- _Task item_
Take the entries that follow and return exactly the lines from the one holding "attn = jax.nn.softmax(scores, axis=-1)" through the one holding "return jnp.einsum('bsi,oi->bso', x_dq, w)", both included. Nothing else is needed.

══ Data to process ══

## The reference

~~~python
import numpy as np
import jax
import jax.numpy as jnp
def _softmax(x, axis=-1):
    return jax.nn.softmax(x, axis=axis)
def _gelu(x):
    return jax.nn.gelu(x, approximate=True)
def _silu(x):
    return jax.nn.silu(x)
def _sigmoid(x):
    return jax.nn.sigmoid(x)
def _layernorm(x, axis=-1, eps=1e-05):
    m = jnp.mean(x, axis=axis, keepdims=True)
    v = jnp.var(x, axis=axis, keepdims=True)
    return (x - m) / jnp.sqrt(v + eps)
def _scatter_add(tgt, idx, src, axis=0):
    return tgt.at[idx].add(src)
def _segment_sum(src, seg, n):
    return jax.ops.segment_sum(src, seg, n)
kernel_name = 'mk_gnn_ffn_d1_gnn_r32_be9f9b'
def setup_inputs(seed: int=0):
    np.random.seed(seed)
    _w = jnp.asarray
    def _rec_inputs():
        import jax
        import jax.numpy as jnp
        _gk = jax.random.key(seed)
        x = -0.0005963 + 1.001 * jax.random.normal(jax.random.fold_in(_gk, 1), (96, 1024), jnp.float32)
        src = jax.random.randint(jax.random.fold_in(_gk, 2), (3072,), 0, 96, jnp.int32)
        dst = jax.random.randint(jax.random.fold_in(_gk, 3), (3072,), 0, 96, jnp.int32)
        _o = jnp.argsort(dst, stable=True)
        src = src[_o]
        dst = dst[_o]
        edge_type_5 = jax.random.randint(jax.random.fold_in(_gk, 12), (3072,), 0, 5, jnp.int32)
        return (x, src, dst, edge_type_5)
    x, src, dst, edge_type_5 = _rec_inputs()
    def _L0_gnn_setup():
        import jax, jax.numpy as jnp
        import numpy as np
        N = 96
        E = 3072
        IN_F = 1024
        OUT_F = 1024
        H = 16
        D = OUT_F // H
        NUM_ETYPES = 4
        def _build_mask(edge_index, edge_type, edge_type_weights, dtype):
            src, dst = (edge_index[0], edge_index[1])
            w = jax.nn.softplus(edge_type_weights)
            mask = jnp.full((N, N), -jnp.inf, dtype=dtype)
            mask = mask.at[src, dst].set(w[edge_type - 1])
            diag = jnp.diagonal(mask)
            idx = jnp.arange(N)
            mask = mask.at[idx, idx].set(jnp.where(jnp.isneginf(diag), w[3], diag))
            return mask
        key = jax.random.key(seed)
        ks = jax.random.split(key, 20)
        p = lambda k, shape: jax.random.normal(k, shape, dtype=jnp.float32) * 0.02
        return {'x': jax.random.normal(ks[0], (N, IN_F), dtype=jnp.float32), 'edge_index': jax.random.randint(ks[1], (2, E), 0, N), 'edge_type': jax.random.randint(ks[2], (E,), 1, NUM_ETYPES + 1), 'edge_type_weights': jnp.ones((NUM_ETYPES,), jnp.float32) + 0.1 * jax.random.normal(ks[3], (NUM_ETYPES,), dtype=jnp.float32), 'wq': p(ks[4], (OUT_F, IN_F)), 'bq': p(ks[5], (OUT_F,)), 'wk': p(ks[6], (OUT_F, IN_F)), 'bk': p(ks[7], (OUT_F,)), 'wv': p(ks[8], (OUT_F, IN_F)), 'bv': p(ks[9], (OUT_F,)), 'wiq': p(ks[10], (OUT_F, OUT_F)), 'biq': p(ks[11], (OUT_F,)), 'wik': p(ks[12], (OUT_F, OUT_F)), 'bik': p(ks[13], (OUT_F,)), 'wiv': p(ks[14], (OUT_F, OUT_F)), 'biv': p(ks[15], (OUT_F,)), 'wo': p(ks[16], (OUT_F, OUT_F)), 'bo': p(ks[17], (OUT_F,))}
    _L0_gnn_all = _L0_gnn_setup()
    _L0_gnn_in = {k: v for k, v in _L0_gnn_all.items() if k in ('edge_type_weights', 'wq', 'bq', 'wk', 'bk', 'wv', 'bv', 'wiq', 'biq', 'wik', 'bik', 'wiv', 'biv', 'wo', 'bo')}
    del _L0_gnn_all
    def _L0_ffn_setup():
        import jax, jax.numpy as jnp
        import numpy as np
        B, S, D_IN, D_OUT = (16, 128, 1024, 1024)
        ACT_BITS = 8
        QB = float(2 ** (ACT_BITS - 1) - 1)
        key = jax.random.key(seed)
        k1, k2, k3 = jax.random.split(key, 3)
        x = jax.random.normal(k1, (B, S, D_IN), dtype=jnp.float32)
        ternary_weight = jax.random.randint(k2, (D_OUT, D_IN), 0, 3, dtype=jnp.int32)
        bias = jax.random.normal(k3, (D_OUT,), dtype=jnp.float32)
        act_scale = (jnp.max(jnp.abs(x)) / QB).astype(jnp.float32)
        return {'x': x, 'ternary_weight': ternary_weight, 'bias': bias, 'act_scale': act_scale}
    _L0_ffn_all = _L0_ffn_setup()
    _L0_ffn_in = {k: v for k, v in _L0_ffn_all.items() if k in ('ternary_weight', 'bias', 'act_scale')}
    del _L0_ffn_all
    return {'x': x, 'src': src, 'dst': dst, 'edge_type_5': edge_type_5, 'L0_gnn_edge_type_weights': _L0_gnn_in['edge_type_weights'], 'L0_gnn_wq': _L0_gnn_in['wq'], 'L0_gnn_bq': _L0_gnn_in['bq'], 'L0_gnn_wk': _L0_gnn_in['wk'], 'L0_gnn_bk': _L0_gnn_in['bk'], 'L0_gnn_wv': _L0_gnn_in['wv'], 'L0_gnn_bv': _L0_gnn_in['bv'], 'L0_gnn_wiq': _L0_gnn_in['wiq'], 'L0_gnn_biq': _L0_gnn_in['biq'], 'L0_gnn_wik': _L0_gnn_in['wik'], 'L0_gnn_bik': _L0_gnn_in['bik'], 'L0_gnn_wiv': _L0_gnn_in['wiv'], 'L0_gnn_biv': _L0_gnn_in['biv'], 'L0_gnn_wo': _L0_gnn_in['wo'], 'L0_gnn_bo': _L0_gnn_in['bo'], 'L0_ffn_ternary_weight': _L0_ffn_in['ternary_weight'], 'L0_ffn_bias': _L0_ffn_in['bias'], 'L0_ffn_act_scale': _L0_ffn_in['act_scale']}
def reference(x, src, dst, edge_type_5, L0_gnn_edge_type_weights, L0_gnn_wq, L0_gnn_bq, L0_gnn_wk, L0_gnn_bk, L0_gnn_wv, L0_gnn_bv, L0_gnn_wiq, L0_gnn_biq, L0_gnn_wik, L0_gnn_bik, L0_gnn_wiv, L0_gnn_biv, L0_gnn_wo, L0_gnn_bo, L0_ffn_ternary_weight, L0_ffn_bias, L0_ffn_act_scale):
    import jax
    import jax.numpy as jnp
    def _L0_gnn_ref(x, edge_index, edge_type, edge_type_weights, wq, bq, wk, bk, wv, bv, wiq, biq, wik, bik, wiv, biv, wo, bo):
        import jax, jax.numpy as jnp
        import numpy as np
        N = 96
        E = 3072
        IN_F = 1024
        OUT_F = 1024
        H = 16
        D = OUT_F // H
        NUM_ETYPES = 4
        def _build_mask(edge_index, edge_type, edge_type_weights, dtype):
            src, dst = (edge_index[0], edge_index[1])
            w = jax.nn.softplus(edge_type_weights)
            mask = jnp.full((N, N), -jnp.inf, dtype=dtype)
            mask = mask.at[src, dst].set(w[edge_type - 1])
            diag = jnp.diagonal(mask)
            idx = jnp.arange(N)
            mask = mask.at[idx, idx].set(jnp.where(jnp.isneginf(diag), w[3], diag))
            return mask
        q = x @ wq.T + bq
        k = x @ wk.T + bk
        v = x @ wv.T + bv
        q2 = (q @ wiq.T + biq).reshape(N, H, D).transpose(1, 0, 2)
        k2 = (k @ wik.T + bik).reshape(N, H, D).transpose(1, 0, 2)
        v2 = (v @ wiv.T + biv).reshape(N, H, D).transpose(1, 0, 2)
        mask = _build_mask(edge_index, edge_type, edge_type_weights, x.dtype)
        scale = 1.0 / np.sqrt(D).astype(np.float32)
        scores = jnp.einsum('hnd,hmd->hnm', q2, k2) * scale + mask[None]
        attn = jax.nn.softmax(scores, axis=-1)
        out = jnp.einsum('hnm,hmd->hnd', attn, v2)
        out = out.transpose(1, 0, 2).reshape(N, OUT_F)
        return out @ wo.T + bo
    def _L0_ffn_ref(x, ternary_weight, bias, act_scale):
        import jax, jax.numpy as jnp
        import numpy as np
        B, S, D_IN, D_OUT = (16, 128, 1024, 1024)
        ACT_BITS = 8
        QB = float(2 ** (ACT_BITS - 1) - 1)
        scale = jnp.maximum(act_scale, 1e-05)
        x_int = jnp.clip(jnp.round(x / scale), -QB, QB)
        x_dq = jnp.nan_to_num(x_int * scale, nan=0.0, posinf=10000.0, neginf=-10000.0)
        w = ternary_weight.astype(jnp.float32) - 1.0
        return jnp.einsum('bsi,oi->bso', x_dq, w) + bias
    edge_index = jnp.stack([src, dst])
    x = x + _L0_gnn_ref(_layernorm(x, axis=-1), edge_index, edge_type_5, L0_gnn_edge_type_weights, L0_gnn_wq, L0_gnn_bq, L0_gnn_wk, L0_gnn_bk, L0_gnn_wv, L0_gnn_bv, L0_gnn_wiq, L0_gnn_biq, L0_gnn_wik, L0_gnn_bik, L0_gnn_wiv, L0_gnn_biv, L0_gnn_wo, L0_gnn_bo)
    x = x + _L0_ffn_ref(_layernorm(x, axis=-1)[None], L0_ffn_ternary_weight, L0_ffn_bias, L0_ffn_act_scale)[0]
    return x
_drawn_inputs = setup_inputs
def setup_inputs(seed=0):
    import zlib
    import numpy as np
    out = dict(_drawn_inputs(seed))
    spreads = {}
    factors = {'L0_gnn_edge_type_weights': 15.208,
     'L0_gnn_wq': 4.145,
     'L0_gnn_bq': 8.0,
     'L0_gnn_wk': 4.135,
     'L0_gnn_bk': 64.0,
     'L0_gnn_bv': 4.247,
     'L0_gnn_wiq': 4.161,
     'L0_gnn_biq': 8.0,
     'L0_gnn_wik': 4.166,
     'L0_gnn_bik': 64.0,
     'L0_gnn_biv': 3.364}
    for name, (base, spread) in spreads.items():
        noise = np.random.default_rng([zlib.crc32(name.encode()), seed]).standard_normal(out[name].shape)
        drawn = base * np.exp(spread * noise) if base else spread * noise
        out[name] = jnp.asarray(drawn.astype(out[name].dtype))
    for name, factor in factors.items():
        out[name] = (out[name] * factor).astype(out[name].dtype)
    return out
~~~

═══

- _Response area_
        attn = jax.nn.softmax(scores, axis=-1)
        out = jnp.einsum('hnm,hmd->hnd', attn, v2)
        out = out.transpose(1, 0, 2).reshape(N, OUT_F)
        return out @ wo.T + bo
    def _L0_ffn_ref(x, ternary_weight, bias, act_scale):
        import jax, jax.numpy as jnp
        import numpy as np
        B, S, D_IN, D_OUT = (16, 128, 1024, 1024)
        ACT_BITS = 8
        QB = float(2 ** (ACT_BITS - 1) - 1)
        scale = jnp.maximum(act_scale, 1e-05)
        x_int = jnp.clip(jnp.round(x / scale), -QB, QB)
        x_dq = jnp.nan_to_num(x_int * scale, nan=0.0, posinf=10000.0, neginf=-10000.0)
        w = ternary_weight.astype(jnp.float32) - 1.0
        return jnp.einsum('bsi,oi->bso', x_dq, w) + bias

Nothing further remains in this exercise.